Many groups solve this problem by having someone download the software late
at night and put it on an internal server from which others can fetch it.

A better solution would be to have a machine that caches the result of the
first download request and then services all subsequent downloads from a copy
in its local storage. That's a proxy server. Proxy servers can also cache Web
pages or anything else from the Internet. Proxy servers are invisible to
users, who just receive online items more quickly than usual.

Proxy servers do need to see all requests to manage their caches well. They
must also update their caches often enough that users always see adequately
current copies of the material they access.

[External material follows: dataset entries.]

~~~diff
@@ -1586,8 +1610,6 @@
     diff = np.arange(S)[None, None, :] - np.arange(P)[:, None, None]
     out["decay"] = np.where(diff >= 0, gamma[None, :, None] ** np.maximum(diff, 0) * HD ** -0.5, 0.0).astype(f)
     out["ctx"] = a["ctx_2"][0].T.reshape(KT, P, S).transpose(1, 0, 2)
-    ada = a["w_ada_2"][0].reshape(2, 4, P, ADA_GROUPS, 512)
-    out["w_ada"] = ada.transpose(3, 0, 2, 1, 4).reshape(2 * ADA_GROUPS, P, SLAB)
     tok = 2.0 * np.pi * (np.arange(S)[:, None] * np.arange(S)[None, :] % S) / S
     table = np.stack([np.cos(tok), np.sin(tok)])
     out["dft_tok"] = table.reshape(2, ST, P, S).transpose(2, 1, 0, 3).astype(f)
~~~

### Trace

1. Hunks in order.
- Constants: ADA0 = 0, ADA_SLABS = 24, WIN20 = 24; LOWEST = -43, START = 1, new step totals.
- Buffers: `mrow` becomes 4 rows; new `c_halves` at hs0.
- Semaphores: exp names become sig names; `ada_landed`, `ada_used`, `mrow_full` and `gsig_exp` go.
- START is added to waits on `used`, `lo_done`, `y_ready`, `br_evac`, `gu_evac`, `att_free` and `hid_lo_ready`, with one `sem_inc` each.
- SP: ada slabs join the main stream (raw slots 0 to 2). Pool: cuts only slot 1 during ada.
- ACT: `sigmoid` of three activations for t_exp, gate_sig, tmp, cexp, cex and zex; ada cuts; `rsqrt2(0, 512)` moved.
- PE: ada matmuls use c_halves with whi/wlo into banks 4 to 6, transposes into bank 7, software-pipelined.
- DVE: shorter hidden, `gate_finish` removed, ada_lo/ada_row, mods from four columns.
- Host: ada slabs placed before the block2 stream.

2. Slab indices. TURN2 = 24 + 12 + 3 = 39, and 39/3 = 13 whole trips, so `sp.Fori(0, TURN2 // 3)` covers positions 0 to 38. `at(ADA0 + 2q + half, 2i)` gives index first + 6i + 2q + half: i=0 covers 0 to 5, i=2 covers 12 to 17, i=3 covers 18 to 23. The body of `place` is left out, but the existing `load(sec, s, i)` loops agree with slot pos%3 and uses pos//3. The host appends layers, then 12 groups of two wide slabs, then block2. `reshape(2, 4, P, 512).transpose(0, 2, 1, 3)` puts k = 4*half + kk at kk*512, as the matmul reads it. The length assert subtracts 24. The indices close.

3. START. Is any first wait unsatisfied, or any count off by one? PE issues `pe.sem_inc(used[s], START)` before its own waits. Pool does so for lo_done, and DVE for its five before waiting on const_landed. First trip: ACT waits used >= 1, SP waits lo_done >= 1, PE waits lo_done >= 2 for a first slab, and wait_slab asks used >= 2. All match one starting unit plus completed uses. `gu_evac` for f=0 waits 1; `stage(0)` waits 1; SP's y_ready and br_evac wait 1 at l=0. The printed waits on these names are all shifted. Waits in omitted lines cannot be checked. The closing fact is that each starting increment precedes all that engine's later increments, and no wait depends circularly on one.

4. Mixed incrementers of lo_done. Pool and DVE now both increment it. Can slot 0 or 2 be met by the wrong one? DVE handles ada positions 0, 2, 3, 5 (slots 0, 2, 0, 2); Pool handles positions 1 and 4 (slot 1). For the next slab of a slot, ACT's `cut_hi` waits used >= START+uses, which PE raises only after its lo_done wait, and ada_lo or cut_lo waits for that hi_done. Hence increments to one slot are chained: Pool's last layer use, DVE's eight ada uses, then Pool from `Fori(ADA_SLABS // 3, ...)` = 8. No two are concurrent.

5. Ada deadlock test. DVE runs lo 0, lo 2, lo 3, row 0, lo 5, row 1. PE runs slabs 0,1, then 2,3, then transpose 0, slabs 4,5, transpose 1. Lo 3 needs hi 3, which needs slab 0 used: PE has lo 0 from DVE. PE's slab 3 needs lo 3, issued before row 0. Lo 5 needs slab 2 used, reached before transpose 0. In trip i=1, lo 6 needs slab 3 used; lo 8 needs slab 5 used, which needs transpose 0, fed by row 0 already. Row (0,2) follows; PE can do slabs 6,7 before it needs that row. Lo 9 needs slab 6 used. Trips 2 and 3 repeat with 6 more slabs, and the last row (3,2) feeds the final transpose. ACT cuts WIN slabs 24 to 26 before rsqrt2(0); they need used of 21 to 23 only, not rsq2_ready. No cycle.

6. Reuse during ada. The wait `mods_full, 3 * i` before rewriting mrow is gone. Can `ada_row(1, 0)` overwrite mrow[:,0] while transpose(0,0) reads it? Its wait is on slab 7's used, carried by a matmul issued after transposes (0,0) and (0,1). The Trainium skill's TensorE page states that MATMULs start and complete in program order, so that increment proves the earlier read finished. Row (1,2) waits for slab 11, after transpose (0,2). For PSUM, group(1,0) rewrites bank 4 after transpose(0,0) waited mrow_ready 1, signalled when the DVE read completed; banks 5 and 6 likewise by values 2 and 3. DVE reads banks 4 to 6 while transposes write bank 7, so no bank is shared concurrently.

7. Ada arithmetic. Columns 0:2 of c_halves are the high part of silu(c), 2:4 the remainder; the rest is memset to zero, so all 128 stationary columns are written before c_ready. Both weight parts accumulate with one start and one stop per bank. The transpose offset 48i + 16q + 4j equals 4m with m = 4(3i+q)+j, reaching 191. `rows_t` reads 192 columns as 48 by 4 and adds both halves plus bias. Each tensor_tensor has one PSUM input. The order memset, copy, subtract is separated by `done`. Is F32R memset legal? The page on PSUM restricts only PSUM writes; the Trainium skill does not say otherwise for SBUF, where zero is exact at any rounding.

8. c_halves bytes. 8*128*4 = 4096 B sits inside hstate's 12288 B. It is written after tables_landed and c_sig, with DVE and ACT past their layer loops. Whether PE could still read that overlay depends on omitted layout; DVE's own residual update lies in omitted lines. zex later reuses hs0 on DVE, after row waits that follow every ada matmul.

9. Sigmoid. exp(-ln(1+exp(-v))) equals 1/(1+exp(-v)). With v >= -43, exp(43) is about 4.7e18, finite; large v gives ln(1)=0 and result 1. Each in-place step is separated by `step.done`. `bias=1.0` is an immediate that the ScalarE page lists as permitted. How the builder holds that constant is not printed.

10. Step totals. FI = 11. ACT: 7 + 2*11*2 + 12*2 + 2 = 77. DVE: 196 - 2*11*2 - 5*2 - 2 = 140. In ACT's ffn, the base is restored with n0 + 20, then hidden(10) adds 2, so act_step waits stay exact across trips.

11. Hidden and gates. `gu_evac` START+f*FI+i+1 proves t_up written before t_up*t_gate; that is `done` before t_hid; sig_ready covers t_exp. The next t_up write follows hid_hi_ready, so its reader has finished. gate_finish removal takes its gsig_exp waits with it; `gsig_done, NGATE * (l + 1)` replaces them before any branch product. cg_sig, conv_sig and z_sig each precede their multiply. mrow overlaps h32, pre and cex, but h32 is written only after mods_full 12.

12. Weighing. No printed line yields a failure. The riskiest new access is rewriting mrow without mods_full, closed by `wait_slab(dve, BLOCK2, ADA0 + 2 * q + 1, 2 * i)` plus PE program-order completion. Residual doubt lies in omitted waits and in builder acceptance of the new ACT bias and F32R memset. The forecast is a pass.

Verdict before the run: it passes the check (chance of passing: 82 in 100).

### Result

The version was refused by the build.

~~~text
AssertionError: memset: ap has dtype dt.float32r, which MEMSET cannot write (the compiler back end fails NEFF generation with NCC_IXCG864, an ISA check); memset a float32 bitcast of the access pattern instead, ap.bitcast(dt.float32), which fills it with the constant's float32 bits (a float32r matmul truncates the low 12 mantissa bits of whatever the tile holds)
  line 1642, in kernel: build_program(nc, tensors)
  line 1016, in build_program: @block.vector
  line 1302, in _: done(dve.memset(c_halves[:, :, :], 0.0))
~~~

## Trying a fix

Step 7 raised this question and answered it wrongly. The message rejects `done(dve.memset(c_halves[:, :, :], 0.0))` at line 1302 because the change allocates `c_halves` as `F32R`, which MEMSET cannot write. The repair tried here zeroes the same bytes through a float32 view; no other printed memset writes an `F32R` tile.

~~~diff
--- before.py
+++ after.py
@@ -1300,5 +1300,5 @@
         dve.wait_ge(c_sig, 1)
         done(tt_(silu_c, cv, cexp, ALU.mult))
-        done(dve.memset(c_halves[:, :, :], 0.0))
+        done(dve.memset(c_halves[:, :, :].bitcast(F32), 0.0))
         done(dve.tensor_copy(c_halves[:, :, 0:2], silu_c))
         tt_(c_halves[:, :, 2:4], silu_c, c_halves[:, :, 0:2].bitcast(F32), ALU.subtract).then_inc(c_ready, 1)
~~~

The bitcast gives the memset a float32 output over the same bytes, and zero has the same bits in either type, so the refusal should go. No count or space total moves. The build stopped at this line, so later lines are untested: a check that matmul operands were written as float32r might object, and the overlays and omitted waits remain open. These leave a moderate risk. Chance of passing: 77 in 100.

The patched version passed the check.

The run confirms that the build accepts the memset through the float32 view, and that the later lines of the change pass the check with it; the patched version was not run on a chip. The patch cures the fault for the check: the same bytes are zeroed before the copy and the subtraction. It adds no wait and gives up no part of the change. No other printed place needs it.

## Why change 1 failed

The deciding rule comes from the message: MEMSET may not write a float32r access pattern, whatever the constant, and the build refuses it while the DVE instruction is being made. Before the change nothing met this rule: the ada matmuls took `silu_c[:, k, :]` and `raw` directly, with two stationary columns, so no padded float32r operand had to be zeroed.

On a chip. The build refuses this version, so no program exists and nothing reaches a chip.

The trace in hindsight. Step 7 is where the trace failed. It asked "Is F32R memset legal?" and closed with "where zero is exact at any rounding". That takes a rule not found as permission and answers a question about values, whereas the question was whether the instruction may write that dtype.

A proxy server can even do more. For example, it can pre-fetch during times
of light activity all the pages a cached page references. Those pages will
then be on hand when users need them. Because all accesses flow through it, a
proxy server can also give managers a point of control for restricting access
to particular URLs.

A few caveats

The most obvious problem with proxy servers arises from the immediacy of the
Internet: Who wants yesterday's pages just because a proxy server has cached
them?

What should be bothering businesses is, however, a more subtle problem: Proxy
servers can stop content providers from getting accurate information about
who is hitting their pages. If, for example, a proxy server hits a popular
page once at 2 a.m. and then provides that page to users throughout the
following day, the provider of the page sees only one hit.

The main option providers have to counter this problem is registration. Most
folks, though, won't bother to register and so will remain invisible behind
the proxy server. The owner of the proxy server will know its users, but
content providers will see only the server.

Another option is to change pages so frequently that any proxy server will
either fall out of date quickly or have to update its contents almost
constantly. This approach, though, reduces the value of the proxy servers, and
we all need those servers to improve response time as the Internet grows.

A better answer is for proxy server vendors and content providers to develop
standards for working together. Those standards should define the ways proxy
servers will return access statistics and information. The standards should
also define mechanisms by which providers can help the servers know when to
update their caches.

_)_With this type of cooperation, proxy servers can realize their potential
and content providers can get the business measurements they need.